An issue regarding multi-node training with TF code

Question

An issue regarding multi-node training with TF code

Closed this issue 3 years ago · 4 comments

connection-on-fiber-bundles commented 3 years ago

Hi there. So I'm trying to run the TF-version ferminet on multiple nodes in a GPU cluster with a pretty naive idea of replacing MirroredStrategy with the MultiWorkerMirroredStrategy (I had some experience with TF's distributive training with its estimator API, but not with the low-level training loop nor with Sonnet).

Unfortunately, the effort failed with an issue that the strategy trying to place tensors on a device named like /job:worker/replica:0/task:0/device:GPU:0 on a worker node. Here /job:worker part is problematic since all available options are all started with /job:localhost instead (from my understanding TF should create a correctly named device but somehow it didn't). In my setting I didn't use any PS node and I am not sure if PS node is required when using MultiWorkerMirroredStrategy in TF 1.15 or if it's related to this phenomena.

So have you guys tried multi-node training with the TF-version code? If so did you use MultiWorkerMirroredStrategy (or did you run into this issue or something similar?)? Any comments is appreciated, thanks!

By the way, to my knowledge, JAX has not yet supported multi-node training, does it?

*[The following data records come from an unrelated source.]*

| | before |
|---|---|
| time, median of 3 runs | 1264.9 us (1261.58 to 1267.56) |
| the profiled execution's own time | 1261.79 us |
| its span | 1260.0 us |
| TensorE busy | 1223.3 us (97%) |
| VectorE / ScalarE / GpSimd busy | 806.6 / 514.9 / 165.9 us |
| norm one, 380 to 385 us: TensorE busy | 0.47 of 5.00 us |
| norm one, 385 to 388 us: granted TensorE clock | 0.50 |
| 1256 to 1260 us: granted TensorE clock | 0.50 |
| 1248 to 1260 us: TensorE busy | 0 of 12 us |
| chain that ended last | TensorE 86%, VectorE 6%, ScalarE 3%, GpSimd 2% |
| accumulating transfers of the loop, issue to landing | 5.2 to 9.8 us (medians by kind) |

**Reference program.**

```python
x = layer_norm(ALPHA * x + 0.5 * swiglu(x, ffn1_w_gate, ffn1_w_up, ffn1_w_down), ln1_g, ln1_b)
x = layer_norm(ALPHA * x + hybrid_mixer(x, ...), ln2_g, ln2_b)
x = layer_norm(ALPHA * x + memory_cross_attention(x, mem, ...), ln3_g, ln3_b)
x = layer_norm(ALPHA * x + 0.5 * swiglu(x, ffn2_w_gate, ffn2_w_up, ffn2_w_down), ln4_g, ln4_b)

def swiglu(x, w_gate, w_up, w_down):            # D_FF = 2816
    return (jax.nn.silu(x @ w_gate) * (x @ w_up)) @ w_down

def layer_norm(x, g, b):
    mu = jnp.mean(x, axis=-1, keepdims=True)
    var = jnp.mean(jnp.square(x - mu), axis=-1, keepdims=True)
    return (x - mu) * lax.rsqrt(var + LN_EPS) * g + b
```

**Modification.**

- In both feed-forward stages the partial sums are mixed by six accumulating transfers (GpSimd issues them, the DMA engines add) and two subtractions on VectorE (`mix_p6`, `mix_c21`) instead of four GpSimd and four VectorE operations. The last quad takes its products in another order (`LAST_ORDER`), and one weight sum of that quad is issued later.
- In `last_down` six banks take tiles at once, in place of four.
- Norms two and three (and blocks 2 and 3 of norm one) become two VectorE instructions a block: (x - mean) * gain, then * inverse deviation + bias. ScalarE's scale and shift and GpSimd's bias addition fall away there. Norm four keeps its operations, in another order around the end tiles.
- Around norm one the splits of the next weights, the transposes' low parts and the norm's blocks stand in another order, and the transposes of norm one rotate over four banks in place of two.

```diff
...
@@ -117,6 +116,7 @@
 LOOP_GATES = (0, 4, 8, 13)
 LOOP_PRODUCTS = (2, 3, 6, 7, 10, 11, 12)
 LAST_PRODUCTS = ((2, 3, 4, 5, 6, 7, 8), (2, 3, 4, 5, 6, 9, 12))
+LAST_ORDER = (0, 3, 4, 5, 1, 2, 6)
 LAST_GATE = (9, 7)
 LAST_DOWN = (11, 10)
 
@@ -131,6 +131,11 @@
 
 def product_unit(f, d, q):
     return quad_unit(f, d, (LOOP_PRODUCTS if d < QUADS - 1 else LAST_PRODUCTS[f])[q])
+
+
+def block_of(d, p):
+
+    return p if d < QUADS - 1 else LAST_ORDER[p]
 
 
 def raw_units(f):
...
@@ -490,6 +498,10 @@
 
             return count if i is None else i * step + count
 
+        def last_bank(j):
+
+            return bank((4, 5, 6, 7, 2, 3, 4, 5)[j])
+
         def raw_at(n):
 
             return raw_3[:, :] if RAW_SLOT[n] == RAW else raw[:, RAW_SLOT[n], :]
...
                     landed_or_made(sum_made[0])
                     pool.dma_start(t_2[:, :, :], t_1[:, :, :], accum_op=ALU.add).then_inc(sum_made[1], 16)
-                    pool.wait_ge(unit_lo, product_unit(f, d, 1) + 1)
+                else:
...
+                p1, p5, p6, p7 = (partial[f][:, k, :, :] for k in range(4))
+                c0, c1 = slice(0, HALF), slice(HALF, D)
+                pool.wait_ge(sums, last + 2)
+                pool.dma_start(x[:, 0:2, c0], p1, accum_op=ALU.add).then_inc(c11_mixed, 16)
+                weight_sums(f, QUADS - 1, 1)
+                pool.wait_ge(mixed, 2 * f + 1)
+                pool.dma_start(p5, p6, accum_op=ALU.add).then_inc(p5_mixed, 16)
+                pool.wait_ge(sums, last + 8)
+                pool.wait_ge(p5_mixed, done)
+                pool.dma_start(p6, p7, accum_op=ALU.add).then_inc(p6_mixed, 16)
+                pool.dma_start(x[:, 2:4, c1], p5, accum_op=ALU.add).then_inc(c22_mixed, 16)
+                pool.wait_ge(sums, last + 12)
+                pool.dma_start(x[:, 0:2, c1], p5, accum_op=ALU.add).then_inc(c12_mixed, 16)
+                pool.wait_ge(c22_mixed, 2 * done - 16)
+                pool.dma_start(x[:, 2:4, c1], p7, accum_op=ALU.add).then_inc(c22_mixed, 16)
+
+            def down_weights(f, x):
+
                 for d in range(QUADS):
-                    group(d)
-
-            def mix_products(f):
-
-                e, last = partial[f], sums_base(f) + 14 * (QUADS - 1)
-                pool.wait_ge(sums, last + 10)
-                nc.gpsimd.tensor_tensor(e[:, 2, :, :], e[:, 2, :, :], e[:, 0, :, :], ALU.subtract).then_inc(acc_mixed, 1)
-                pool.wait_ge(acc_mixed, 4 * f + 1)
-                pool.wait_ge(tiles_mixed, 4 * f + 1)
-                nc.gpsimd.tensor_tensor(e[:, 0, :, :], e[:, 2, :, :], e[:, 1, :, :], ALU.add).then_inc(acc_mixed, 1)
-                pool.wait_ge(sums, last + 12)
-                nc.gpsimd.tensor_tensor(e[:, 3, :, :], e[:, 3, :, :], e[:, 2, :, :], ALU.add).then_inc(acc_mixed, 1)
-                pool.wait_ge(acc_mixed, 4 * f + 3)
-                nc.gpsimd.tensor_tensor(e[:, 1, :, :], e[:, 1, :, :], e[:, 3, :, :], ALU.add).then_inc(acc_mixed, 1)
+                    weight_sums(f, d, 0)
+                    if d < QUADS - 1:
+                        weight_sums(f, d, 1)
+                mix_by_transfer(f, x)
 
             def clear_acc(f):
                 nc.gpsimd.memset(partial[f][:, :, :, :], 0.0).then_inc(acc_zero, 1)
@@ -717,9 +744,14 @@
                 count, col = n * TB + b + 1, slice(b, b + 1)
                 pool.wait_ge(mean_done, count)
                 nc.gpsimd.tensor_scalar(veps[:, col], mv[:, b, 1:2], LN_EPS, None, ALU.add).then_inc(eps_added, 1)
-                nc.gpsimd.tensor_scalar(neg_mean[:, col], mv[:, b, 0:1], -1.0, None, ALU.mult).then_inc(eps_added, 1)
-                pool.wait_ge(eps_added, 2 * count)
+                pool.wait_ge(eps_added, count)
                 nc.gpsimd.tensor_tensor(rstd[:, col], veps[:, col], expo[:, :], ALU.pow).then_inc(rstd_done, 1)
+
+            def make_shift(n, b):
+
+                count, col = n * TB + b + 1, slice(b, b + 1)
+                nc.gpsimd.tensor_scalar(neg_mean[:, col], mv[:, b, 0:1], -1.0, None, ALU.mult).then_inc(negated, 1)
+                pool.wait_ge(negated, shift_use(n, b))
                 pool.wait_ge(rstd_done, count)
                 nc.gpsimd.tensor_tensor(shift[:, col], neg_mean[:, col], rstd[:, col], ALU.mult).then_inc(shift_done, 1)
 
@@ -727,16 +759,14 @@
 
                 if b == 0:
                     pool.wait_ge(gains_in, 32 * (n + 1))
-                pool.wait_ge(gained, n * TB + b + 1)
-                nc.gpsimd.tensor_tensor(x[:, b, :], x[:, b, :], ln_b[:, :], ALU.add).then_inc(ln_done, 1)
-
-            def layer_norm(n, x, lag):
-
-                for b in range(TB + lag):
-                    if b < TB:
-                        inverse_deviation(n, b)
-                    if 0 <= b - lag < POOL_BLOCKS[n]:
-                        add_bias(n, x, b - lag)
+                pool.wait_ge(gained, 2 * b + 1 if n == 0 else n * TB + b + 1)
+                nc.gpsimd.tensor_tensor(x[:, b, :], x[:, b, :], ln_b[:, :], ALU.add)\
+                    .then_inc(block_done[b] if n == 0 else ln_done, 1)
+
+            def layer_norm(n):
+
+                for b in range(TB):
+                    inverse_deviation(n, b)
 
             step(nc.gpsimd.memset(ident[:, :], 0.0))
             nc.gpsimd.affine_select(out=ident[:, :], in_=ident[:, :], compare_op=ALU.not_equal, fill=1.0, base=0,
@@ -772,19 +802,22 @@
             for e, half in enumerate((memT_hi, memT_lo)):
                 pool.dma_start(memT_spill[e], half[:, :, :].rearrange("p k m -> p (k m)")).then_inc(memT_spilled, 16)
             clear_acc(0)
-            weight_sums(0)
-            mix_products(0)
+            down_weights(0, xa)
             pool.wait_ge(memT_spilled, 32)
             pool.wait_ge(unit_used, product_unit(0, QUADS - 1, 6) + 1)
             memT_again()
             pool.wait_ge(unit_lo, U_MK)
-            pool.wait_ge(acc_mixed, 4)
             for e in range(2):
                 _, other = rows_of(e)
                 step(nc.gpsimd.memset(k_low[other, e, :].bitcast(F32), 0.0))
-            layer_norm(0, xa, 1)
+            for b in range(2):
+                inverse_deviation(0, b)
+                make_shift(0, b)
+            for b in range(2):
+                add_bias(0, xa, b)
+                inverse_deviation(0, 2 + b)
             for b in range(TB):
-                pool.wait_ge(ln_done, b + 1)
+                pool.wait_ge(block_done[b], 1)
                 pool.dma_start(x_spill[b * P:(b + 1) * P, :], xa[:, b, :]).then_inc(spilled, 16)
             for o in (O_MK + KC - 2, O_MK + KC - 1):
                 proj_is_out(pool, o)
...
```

Answer 1 · 2021-02-01T10:57:13.000Z

We have not tried MultiWorkerMirroredStrategy -- getting everything to work well with MirroredStrategy was very involved but sufficient for all published results. We have successfully done multi-working training using TF-Replicator, so in principle it should be achievable.

Are you trying with ADAM or K-FAC? For any porting work, I would suggest first getting ferminet working with ADAM and then investigate K-FAC. I added support for MirroredStrategy to K-FAC but don't know if MultiWorkerMirroredStrategy will work out of the box. I certainly hit many problems with tensor placement and naming getting MirroredStrategy to work.

Re: JAX multi-node support, please see google/jax#2731. We're not intending to continue developing the TF-version of ferminet.

Answer 2 · 2021-02-01T12:42:25.000Z

Got it, thanks a lot for the info and suggestion @jsspencer ! Let me try harder then.

I was indeed trying KFAC, but it seems to me the error was thrown way before optimization starts.

From the github thread you mentioned about JAX, it seems its multi-node support is still under development. Let me ask them if they have anything to share now.

Thanks again!

Answer 3 · 2021-02-01T12:45:38.000Z

These kinds of errors are normally triggered at graph-construction time rather than (later) at training time.

Answer 4 · 2021-02-03T06:16:05.000Z

These kinds of errors are normally triggered at graph-construction time rather than (later) at training time.

You are absolutely right. I've managed to fix this issue and successfully run the TF code with MultiWorkerMirroredStrategy on multiple nodes (modulo the fact that using kfac would cause core-dump).